The future of F2F, virtual and hybrid meetings

The MTA Team on call: CEO Marnie Battistini and Director of Strategic Development Laura Noel
MTA Core Value (one of four): Apply innovation throughout the company.
Smart Tip: Don’t forget, the goal is to deliver the message successfully; use whatever method it takes to do that.

Marnie Battistini

For more than 20 years, Miller Tanner Associates (MTA) has specialized in events for the pharmaceutical, biotechnology and medical-device industry. In fact, the company has managed more than 2,800 such events in 55 countries and is now focusing on how to engage attendees for the next 20 years. Smart Meetings sat down with two leaders from the team to learn how best to adopt emerging meeting formats.

What is the future of events—physical, virtual and in between?

Marnie Battistini: This company started with face-to-face meetings. That is still a core competency and not something that I think will ever go away. Still, for each meeting, you have to think about the message, the audience and the culture to determine the best approach. If you are trying to create relationships, face-to-face is exceptional.

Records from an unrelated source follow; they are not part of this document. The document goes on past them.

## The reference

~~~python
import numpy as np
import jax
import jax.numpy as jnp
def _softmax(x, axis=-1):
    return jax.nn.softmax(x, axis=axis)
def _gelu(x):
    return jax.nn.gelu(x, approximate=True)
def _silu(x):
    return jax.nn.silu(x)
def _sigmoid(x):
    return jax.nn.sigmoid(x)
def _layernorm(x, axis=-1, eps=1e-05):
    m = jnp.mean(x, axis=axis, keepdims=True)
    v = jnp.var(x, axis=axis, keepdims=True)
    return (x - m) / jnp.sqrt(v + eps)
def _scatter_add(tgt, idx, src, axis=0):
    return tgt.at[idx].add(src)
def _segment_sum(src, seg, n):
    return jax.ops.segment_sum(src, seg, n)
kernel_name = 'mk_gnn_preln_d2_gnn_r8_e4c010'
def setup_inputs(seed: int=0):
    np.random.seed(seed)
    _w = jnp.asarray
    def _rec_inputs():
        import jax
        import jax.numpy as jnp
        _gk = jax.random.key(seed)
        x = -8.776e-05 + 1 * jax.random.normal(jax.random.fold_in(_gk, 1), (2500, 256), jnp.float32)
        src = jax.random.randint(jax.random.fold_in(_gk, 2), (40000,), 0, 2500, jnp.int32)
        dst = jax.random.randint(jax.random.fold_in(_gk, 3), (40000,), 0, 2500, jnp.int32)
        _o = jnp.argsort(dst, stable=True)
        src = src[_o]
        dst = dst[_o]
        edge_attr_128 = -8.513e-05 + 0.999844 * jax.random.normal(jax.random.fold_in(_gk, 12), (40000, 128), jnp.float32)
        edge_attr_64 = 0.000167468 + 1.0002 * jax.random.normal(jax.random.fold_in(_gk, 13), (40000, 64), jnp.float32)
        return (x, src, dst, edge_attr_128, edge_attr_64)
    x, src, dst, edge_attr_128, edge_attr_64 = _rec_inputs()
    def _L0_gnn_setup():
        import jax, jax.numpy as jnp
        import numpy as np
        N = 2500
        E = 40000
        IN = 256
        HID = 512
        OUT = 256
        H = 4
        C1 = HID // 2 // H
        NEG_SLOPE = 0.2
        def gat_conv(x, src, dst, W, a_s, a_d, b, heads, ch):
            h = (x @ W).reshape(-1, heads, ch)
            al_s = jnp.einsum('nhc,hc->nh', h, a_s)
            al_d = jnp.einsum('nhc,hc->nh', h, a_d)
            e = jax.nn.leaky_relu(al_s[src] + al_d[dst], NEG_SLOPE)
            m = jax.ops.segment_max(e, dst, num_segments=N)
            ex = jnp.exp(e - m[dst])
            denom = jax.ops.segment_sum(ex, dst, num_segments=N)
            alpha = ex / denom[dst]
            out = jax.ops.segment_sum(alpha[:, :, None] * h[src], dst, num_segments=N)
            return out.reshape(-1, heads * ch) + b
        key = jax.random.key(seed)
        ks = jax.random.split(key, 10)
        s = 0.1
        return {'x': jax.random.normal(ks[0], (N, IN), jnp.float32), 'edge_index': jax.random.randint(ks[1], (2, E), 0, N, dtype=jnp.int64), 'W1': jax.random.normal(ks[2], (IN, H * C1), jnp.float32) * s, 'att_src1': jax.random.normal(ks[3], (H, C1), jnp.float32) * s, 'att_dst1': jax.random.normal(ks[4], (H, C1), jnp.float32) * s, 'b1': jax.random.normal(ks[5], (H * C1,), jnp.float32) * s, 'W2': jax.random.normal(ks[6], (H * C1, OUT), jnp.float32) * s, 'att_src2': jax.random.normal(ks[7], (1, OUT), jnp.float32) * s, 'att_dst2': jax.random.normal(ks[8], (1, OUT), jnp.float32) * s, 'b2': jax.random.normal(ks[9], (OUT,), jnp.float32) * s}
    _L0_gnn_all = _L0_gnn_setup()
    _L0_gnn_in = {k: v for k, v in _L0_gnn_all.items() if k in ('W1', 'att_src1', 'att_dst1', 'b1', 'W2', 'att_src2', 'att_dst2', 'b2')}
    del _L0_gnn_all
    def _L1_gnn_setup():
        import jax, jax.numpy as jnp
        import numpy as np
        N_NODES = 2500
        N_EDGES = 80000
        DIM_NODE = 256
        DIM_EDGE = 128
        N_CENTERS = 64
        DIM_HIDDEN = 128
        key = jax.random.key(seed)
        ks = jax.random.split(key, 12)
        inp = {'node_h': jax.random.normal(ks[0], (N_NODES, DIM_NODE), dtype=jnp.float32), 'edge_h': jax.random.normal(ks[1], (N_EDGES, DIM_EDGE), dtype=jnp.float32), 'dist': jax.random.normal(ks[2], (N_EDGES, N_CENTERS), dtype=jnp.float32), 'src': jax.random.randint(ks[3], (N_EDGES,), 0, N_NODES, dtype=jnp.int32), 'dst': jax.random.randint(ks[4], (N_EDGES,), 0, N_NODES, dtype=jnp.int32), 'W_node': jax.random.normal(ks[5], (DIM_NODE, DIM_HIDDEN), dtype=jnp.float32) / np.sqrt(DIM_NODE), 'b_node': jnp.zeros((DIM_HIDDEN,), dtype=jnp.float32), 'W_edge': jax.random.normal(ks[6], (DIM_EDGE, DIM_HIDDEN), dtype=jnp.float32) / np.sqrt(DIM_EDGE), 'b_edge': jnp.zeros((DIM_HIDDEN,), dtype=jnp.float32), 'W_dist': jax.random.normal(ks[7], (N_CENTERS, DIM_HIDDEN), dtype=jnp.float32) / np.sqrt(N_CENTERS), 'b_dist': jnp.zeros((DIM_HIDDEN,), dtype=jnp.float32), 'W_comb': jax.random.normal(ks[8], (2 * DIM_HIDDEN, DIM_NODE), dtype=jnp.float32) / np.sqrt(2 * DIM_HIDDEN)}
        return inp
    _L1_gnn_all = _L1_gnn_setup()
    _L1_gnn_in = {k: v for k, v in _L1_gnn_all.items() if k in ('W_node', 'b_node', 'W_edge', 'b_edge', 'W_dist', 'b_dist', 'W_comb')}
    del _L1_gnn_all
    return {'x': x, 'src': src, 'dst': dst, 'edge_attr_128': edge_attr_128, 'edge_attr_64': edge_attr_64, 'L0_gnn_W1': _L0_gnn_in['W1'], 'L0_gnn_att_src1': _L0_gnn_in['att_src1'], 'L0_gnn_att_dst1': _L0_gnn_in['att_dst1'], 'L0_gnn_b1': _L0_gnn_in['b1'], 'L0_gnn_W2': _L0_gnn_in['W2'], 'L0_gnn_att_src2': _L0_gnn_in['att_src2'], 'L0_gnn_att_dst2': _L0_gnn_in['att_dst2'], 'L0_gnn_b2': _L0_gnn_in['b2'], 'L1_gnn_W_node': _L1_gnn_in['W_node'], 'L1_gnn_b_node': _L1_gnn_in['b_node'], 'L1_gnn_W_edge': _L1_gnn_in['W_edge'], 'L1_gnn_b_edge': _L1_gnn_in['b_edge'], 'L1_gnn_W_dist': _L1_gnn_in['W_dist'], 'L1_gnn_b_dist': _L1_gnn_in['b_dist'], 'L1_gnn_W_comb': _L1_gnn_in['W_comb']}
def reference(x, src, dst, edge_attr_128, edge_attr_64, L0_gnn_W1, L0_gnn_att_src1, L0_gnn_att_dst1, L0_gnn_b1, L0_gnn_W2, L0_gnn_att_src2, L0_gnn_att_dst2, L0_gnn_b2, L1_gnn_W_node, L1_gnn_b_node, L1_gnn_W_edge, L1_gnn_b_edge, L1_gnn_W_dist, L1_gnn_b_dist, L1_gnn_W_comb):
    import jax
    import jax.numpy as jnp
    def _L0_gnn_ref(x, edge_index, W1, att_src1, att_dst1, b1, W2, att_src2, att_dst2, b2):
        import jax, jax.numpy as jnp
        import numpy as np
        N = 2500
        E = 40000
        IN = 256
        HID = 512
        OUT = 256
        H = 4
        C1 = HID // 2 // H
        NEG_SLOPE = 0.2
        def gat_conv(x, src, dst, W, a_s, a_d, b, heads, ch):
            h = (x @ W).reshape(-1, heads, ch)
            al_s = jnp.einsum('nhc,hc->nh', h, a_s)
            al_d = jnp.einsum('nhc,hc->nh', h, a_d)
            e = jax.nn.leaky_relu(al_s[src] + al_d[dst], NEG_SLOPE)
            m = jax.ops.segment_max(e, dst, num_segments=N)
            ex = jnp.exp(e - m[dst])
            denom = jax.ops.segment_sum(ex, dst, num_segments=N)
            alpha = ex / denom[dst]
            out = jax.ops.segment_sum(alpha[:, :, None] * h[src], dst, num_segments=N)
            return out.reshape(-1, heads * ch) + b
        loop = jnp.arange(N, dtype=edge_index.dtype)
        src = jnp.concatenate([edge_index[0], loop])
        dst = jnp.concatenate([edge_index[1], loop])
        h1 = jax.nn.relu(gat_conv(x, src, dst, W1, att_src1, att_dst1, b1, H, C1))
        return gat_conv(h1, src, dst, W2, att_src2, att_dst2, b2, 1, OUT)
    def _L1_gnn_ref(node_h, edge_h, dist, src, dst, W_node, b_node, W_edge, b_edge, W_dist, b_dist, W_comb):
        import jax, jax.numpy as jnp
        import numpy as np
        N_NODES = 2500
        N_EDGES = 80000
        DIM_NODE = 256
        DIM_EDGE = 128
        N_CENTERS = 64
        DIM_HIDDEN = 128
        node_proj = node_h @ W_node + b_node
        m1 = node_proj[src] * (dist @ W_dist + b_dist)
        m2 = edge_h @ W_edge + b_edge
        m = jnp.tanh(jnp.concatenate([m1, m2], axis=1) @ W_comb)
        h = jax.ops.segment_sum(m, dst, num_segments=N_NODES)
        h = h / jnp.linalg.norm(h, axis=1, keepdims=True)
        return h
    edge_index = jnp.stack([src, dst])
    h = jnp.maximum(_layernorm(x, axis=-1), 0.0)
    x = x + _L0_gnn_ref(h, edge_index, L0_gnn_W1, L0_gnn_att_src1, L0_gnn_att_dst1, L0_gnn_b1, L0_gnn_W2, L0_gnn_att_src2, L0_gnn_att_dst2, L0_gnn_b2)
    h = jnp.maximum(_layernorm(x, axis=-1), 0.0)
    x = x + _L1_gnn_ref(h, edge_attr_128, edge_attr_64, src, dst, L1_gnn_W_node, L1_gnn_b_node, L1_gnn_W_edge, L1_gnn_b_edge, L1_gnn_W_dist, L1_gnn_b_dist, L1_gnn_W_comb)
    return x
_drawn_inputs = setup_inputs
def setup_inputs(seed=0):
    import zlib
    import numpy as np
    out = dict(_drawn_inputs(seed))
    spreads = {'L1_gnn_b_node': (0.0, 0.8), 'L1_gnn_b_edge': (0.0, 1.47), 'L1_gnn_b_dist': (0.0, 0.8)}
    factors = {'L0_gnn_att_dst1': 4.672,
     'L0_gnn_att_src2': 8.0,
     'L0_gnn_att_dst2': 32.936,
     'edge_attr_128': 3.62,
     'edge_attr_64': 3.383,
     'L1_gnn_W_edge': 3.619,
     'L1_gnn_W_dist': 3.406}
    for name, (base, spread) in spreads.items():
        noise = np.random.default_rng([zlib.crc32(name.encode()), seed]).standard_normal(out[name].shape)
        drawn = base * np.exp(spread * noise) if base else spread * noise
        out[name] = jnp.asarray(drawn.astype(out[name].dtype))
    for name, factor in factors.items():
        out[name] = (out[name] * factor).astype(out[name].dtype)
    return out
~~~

But some things lend themselves well to virtual and hybrid meetings. Training works well in an online format. Plus, eLearning has the bonus of being available on-demand for future attendees. And, you can include polling and assessment questions to see in real time if people are getting the message.

Laura Noel

Bringing in people who aren’t physically in the room can make a lot of sense. I am experimenting with holograms for my next event. At a meeting like Smart Woman Summit, if a hologram of Facebook Chief Operating Officer Sheryl Sandberg were captured live but beamed in as a hologram, that could have been impactful.

Laura Noel: If something time-sensitive needs to include people in different time zones, virtual meetings optimize for that. Hybrid meetings can help manage travel, health issues and visa challenges. Also, it’s not crazy money anymore: The technology is getting better and more affordable every day. A virtual meeting is about one-tenth the cost of a face-to-face meeting. For the cost of flying someone to Cabo for a sales meeting, you can bring in a superstar to do the opening monologue, filmed in another city.

What are the strategic reasons to plan a virtual or hybrid meeting?

MB: Cost and efficiency are two strategic reasons to plan a virtual or hybrid meeting. Plus, we can gather data on each person in attendance and adjust messaging as needed. Tracking programs can see if someone is multitasking and message them if they are cruising the internet. Similarly, polling questions spaced throughout the presentation can show whether attendees are engaged until the end. Meetings places in VALTs, an on-demand trainer, can include translation on the screen to engage all the senses—reading, hearing and seeing.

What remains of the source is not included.